-- The records follows --

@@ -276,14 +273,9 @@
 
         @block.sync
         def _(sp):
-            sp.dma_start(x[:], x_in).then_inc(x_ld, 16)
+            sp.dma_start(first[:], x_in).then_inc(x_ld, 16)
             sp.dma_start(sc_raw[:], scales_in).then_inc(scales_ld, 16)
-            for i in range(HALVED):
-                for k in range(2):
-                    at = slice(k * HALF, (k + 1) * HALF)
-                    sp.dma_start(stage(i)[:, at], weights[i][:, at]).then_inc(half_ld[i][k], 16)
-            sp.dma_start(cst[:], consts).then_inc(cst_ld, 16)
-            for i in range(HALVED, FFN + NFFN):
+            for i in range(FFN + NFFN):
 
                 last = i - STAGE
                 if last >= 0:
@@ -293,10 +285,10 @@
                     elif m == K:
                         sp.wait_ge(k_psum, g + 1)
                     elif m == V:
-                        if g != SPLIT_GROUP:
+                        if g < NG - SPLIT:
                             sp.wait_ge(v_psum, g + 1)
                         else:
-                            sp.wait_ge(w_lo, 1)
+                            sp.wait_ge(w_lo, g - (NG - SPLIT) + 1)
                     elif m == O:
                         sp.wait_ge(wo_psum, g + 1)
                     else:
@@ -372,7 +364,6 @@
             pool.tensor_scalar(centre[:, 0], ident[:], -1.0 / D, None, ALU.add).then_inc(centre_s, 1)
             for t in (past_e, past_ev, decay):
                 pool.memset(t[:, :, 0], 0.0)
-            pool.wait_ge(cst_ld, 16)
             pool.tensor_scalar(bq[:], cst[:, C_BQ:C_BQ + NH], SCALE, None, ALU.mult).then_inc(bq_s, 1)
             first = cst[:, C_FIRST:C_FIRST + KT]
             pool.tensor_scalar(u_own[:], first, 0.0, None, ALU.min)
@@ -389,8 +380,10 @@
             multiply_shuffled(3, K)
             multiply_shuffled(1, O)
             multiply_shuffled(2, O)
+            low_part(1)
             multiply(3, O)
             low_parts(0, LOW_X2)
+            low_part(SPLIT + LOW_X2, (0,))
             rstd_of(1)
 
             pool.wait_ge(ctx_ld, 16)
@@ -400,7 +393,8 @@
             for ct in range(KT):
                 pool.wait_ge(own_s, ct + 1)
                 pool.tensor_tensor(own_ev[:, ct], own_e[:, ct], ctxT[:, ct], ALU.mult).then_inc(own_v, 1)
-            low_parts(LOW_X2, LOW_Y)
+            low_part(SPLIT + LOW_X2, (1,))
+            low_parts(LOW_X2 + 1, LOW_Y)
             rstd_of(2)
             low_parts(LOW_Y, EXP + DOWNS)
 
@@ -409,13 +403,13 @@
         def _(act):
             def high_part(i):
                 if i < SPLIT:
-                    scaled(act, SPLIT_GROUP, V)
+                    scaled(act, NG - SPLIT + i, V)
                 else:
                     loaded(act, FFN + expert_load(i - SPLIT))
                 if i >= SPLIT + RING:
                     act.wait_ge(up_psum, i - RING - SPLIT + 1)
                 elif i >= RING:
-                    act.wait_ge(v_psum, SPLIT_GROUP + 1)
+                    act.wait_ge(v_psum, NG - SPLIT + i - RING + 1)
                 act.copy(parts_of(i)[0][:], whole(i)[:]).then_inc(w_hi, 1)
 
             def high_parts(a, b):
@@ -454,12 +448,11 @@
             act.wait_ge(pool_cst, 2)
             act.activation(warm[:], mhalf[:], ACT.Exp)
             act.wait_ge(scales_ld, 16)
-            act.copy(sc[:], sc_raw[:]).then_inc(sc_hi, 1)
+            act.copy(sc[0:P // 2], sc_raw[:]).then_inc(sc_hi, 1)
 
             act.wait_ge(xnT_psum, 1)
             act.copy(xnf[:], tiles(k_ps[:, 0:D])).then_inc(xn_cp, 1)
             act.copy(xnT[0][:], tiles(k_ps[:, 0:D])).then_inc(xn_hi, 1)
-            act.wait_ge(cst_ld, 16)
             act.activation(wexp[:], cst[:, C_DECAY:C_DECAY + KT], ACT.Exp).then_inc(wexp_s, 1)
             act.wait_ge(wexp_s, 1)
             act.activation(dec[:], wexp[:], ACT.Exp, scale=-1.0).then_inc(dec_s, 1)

-- The records concluded --
-- The records follows --

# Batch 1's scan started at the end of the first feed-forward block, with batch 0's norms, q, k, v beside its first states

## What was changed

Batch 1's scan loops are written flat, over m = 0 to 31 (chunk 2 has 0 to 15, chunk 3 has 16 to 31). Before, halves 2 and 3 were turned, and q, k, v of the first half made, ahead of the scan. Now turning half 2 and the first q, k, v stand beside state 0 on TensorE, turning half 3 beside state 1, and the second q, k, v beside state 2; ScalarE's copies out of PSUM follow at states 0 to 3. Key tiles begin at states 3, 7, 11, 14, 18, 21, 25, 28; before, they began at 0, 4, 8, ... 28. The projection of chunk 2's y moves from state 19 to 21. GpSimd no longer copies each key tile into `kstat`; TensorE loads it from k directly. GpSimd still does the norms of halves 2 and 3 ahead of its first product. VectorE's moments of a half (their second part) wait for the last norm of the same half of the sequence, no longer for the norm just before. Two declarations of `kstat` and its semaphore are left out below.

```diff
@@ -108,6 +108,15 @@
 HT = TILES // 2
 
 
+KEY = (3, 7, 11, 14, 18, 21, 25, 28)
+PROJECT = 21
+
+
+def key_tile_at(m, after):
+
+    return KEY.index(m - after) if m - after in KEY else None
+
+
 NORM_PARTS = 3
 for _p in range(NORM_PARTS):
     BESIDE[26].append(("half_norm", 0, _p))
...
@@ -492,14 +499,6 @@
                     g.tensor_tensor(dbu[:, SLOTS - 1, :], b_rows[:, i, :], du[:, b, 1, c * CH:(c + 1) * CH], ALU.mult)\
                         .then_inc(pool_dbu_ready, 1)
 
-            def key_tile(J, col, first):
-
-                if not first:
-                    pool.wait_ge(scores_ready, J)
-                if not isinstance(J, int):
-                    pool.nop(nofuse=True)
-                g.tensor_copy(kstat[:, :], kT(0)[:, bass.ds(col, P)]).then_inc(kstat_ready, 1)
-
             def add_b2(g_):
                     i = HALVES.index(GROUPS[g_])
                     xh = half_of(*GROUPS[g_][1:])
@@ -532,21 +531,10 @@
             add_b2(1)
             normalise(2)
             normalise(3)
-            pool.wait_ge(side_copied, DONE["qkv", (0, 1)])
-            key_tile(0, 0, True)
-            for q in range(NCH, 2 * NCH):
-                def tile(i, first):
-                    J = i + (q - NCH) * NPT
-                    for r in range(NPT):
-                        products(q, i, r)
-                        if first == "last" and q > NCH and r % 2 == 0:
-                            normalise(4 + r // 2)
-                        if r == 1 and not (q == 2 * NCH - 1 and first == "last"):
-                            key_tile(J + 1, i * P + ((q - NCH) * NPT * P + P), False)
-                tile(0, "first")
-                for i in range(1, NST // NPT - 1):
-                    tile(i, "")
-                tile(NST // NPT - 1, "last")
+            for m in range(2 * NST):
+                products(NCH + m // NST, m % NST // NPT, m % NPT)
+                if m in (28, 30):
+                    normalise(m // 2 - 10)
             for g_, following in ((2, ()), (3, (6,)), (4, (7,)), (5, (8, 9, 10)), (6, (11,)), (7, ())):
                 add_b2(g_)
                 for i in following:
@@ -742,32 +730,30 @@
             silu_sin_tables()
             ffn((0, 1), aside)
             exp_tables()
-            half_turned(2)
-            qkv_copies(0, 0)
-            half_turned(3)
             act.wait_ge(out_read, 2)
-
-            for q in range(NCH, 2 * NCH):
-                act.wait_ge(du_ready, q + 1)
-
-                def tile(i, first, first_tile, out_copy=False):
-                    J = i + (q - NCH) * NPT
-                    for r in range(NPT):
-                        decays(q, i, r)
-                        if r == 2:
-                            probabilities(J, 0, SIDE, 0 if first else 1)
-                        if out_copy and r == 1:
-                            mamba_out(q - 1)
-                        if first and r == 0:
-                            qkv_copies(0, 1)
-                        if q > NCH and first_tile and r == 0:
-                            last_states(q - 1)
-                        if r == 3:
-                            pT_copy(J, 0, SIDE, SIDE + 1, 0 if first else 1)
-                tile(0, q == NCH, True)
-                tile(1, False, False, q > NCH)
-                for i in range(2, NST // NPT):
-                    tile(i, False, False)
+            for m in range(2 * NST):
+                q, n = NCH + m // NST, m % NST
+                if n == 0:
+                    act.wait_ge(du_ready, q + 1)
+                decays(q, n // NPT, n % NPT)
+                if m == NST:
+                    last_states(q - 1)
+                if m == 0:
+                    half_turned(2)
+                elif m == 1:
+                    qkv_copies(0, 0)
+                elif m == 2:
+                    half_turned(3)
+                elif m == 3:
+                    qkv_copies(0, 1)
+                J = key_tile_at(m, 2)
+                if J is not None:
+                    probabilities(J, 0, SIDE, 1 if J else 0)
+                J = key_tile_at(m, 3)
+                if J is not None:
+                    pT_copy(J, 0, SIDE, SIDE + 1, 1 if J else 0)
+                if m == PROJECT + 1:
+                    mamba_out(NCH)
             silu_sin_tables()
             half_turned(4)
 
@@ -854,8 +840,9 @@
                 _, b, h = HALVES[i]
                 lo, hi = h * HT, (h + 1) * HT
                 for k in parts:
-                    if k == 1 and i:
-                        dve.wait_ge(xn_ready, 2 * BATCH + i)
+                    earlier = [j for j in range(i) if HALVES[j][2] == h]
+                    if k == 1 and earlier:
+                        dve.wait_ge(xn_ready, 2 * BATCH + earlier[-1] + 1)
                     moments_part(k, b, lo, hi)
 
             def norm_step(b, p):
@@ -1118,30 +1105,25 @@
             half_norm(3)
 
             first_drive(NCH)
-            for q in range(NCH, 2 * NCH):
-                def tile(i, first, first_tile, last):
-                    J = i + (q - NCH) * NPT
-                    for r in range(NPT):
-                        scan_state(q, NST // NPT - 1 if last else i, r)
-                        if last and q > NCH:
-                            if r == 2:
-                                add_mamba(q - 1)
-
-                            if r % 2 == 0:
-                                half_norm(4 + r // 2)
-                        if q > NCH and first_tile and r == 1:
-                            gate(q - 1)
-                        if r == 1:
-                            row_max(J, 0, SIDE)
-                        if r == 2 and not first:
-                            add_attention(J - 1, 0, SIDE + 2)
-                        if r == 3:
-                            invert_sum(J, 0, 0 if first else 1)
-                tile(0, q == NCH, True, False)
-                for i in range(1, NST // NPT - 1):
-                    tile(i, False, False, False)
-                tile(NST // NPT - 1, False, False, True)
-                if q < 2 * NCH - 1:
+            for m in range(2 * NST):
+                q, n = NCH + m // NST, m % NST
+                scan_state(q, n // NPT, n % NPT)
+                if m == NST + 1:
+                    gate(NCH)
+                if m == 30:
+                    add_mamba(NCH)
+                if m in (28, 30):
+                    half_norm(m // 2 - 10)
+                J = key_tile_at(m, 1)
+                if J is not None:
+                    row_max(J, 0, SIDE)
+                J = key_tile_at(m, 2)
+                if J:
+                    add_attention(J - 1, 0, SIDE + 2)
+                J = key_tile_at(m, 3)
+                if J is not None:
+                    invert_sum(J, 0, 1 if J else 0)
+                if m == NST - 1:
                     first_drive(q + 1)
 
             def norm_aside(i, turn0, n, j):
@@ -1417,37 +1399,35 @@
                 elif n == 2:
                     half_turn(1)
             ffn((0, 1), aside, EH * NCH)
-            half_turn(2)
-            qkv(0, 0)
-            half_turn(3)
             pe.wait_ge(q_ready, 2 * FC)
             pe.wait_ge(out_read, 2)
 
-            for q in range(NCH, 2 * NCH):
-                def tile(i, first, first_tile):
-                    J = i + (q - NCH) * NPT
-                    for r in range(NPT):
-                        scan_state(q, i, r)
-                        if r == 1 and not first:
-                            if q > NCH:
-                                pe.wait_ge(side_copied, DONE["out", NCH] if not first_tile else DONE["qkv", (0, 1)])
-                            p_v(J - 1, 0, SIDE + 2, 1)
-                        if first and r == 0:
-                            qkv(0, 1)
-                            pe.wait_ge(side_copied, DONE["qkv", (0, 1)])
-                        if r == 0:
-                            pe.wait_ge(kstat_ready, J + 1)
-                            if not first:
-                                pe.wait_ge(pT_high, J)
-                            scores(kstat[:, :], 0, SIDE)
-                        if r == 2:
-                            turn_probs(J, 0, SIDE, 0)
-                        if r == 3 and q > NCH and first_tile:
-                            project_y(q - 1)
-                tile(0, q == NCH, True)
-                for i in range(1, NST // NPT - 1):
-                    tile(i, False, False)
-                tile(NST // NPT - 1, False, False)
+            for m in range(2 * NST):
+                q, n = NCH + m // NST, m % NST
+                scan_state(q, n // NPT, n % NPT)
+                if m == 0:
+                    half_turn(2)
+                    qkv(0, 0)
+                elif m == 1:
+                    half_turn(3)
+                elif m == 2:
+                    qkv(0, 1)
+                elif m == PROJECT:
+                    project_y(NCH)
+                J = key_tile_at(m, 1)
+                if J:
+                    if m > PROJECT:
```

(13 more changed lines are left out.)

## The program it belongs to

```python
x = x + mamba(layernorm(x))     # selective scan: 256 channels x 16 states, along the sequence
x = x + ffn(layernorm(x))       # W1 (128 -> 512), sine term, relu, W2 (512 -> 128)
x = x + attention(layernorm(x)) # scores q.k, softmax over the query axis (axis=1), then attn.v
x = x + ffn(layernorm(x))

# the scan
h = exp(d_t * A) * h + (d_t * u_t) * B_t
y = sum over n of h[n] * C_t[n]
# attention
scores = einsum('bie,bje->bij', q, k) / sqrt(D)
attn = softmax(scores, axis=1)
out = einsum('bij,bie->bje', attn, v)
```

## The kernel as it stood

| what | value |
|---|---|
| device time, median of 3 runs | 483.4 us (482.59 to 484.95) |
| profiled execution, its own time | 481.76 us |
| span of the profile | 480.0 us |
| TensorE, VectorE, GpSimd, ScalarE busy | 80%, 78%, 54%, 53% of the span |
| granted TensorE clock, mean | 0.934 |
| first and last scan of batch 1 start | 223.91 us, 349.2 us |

-- The records concluded --

### Work to be completed
Using the listing above, copy exactly the line that contains "-276,14 +273,9 @@", the line that contains "-372,7 +364,6 @@", and each line that falls between them.

### Result for this task
@@ -276,14 +273,9 @@
 
         @block.sync
         def _(sp):
-            sp.dma_start(x[:], x_in).then_inc(x_ld, 16)
+            sp.dma_start(first[:], x_in).then_inc(x_ld, 16)
             sp.dma_start(sc_raw[:], scales_in).then_inc(scales_ld, 16)
-            for i in range(HALVED):
-                for k in range(2):
-                    at = slice(k * HALF, (k + 1) * HALF)
-                    sp.dma_start(stage(i)[:, at], weights[i][:, at]).then_inc(half_ld[i][k], 16)
-            sp.dma_start(cst[:], consts).then_inc(cst_ld, 16)
-            for i in range(HALVED, FFN + NFFN):
+            for i in range(FFN + NFFN):
 
                 last = i - STAGE
                 if last >= 0:
@@ -293,10 +285,10 @@
                     elif m == K:
                         sp.wait_ge(k_psum, g + 1)
                     elif m == V:
-                        if g != SPLIT_GROUP:
+                        if g < NG - SPLIT:
                             sp.wait_ge(v_psum, g + 1)
                         else:
-                            sp.wait_ge(w_lo, 1)
+                            sp.wait_ge(w_lo, g - (NG - SPLIT) + 1)
                     elif m == O:
                         sp.wait_ge(wo_psum, g + 1)
                     else:
@@ -372,7 +364,6 @@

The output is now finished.